Politics

Ruto faces pressure over cost of living crisis as UDA-ODM pact heads for review

Ericson Mangoli February 26, 2026 3 min read
Ruto faces pressure over power bills as UDA-ODM pact heads for review

Kenya’s President William Ruto. Photo Credit: Eduardo Soteras/AFP

Civil society groups and opposition figures have intensified pressure on President William Ruto government over the cost of living, submitting petitions to Parliament alongside a 10-point reform agenda — weeks before a review of the United Democratic Alliance and Orange Democratic Movement governing pact that analysts say could define Kenya economic direction ahead of the 2027 general election.

Electricity at the centre of a wider cost crisis

The petitions make electricity reform their most urgent demand. Kenya Power and Lighting Company prepaid tokens cost approximately KSh 28 per unit against a base energy charge of KSh 18.57 — a gap of nearly 50% padded by fuel cost charges, foreign exchange levies, regulatory fees, a rural electrification surcharge, and value-added tax.

“Electricity is no longer just a utility bill. It is the cost of living,” said Prof. Fred Ogola, a presidential aspirant under the Liberal Democratic Party, whose 10-point reform agenda places energy at its foundation. “When power goes up, food goes up, rent goes up, water goes up. Small businesses struggle, and jobs disappear.”

“You cannot build a competitive economy on expensive power. You cannot industrialize in the dark.” — Prof. Fred Ogola, LDP presidential aspirant

Power as gateway to the 10-point agenda

Ruto faces pressure over cost of living crisis as UDA-ODM pact heads for reviewOgola LDP platform frames affordable electricity as the gateway pillar linking energy to food security, housing, manufacturing, job creation, healthcare, education, agriculture, infrastructure, and governance.
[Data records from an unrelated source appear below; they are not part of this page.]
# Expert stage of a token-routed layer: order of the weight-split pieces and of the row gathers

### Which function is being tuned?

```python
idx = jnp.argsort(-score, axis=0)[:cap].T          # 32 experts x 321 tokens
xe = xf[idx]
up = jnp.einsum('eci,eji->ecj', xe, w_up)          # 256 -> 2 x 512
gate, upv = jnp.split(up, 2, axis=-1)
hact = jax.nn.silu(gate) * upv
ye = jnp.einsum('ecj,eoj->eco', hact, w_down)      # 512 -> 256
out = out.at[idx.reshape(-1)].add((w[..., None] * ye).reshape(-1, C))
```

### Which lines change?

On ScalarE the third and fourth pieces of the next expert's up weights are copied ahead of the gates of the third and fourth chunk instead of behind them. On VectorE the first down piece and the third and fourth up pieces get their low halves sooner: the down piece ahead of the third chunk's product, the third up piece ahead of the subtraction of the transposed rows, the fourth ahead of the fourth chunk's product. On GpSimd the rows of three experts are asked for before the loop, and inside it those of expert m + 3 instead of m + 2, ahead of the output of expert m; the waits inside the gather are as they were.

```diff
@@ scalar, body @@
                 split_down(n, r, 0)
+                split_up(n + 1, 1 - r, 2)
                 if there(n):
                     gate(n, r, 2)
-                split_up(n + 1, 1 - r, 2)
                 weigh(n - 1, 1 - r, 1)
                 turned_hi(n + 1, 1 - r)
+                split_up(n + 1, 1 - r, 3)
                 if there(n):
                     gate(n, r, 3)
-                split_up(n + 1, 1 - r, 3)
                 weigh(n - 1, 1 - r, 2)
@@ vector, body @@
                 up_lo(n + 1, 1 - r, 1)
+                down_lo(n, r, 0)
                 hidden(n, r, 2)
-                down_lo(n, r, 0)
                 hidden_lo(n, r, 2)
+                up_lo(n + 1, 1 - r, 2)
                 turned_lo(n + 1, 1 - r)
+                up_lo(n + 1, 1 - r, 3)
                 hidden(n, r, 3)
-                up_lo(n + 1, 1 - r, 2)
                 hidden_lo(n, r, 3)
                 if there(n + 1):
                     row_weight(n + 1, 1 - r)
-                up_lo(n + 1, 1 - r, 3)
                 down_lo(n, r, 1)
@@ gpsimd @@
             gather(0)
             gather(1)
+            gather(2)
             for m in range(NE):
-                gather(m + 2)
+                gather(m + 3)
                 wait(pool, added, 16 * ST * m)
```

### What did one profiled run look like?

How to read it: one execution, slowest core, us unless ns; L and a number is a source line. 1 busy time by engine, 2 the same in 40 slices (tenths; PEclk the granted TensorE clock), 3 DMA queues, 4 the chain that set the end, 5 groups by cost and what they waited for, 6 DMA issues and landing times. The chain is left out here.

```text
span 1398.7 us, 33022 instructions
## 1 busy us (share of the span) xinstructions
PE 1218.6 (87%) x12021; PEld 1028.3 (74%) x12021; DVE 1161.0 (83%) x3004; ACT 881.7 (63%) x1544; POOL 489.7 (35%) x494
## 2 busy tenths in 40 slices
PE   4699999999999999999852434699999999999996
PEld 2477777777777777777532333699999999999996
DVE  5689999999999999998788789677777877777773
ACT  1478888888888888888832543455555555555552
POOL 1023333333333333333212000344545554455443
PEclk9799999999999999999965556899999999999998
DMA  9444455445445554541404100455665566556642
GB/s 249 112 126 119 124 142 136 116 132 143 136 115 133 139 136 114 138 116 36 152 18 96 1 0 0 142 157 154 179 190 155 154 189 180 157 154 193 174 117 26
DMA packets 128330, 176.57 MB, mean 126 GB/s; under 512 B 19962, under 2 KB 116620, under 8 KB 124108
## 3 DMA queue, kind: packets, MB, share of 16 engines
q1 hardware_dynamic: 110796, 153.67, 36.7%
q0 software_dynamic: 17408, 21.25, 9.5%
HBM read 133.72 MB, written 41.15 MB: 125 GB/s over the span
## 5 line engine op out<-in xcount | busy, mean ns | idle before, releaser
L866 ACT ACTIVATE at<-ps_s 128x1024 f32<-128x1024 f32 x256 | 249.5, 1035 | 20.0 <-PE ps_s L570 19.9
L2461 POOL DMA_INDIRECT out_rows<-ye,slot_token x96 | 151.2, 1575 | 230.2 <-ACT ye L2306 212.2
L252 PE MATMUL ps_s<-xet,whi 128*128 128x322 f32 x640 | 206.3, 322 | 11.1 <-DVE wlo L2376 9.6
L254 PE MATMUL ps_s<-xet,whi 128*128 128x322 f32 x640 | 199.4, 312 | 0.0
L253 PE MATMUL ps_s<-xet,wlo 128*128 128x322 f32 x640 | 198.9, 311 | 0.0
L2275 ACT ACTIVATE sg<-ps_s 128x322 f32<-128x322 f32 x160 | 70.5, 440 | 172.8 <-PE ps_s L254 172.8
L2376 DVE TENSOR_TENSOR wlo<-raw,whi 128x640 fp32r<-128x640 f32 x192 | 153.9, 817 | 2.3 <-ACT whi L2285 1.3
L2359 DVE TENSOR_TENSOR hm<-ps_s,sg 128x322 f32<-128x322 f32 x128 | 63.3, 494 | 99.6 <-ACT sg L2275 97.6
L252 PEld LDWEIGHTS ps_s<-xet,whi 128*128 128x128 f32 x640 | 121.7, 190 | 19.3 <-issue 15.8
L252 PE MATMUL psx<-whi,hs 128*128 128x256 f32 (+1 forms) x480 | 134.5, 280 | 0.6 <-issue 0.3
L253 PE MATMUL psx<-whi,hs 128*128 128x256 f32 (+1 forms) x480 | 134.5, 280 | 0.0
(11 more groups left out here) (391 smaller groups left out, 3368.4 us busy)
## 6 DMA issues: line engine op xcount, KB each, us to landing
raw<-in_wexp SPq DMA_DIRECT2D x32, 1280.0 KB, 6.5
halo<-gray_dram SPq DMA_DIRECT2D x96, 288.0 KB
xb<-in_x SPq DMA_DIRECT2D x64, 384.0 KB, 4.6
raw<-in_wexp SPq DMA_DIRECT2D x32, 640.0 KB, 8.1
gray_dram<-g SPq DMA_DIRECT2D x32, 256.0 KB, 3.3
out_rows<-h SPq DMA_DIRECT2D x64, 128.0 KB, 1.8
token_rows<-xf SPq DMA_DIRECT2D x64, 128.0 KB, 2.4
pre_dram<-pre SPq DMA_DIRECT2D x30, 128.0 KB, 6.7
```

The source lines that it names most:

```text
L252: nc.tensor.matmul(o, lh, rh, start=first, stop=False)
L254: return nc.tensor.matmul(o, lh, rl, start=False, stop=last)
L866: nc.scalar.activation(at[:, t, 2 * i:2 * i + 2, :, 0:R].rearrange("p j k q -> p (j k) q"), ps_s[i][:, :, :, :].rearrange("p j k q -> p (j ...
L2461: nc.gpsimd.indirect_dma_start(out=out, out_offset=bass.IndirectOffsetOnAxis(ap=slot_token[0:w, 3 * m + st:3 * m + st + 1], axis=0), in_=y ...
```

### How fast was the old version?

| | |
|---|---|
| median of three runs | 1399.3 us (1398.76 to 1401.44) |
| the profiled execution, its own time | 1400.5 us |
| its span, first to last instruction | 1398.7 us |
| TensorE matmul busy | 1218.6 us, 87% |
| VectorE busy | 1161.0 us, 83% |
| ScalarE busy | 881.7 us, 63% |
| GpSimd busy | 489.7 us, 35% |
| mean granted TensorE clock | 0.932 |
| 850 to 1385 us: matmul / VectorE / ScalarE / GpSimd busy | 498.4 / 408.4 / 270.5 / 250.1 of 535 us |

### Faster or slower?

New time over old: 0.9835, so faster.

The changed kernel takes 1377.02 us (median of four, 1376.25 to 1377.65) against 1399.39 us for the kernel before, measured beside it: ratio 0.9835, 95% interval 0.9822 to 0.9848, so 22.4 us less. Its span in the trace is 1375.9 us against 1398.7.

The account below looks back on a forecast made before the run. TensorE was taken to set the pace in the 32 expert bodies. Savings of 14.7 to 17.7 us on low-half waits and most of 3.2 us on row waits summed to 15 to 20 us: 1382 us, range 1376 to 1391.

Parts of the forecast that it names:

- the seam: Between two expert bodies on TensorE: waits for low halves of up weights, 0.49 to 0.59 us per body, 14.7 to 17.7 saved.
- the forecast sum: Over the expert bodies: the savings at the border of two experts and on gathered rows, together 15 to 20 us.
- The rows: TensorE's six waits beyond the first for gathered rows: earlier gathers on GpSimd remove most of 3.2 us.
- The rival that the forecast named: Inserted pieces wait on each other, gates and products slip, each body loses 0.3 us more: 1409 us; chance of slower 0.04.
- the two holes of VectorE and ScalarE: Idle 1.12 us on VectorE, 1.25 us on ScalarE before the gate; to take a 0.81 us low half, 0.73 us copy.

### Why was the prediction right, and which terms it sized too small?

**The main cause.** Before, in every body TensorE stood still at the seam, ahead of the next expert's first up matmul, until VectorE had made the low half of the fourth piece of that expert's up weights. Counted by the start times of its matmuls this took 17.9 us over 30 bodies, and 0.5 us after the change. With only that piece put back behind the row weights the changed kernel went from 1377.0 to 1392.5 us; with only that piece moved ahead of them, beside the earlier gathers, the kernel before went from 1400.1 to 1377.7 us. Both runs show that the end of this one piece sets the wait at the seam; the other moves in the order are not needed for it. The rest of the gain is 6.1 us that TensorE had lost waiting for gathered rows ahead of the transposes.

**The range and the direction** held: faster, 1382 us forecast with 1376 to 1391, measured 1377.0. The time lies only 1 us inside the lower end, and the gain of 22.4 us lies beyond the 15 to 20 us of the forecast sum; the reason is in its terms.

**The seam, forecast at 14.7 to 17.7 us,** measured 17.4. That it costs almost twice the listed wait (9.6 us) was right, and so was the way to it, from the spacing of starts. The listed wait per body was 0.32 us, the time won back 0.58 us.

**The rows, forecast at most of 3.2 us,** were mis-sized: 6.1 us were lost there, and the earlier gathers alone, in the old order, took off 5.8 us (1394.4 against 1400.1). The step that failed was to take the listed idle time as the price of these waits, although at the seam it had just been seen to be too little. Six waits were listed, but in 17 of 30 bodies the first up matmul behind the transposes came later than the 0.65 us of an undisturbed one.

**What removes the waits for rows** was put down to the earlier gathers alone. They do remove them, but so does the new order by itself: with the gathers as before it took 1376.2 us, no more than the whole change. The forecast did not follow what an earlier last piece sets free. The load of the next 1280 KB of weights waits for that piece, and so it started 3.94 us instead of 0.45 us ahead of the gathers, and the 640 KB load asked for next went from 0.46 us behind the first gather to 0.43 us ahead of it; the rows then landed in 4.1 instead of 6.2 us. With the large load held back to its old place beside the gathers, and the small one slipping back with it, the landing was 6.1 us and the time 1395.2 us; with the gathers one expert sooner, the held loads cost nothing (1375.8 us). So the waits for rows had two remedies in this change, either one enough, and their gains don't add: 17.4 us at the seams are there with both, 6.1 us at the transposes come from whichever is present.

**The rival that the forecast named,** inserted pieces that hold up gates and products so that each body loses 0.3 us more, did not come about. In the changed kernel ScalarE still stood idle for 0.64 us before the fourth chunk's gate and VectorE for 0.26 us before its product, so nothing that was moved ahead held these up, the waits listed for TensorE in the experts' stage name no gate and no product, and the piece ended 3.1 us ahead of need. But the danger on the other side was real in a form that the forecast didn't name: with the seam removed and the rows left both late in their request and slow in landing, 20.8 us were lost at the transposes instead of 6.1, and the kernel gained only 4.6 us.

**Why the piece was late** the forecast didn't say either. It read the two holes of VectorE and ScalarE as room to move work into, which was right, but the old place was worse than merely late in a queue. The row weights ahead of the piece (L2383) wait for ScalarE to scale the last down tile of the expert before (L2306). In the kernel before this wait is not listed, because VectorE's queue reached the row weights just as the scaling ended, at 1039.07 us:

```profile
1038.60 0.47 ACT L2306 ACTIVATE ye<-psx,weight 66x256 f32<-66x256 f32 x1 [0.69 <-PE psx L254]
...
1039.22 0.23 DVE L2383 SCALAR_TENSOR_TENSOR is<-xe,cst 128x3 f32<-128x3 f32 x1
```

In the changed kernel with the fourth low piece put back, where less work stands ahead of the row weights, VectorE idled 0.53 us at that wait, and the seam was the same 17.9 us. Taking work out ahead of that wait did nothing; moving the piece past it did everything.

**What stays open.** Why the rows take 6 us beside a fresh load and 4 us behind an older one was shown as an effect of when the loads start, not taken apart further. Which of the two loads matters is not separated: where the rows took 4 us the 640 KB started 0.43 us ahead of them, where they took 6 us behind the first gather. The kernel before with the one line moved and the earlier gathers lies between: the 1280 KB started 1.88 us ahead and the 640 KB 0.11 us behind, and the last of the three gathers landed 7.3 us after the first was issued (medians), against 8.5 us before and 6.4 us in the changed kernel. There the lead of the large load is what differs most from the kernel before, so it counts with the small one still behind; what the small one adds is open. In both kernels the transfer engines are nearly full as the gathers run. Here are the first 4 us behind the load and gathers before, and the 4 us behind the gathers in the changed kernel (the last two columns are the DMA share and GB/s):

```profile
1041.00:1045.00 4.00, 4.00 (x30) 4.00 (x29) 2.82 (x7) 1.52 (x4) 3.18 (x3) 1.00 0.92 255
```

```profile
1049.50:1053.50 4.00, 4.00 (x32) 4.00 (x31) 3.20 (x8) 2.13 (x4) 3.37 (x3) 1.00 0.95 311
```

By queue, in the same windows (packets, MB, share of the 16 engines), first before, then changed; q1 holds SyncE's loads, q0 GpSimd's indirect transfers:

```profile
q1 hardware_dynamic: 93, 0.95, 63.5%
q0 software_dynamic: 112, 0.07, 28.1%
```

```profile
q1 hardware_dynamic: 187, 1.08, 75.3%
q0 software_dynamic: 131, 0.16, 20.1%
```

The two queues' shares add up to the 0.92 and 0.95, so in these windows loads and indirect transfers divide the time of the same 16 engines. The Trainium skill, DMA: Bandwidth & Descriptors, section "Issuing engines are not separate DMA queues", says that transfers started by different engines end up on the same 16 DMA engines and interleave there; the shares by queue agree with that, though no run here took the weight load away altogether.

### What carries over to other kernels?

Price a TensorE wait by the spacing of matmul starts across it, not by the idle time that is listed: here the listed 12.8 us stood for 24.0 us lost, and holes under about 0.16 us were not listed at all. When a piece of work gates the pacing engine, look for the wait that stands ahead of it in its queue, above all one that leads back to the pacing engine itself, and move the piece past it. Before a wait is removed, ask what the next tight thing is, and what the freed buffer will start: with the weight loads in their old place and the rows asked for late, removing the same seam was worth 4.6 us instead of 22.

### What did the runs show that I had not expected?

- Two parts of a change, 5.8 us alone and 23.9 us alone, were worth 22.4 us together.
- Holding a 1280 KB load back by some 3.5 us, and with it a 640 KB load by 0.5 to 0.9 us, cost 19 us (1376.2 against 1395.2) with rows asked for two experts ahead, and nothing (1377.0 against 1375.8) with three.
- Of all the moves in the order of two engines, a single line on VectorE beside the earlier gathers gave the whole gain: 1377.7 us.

The plan pledges to cut power costs by 45% through five interventions: renegotiating independent power producer contracts to end capacity charges; removing excess levies; expanding geothermal and hydroelectric capacity; reducing system losses from over 20% to below 10%; and introducing competitive industrial tariffs.

A presidential taskforce under the Ruto administration concluded that tariffs could fall by more than 30% through decisive renegotiation. That report has produced no measurable relief.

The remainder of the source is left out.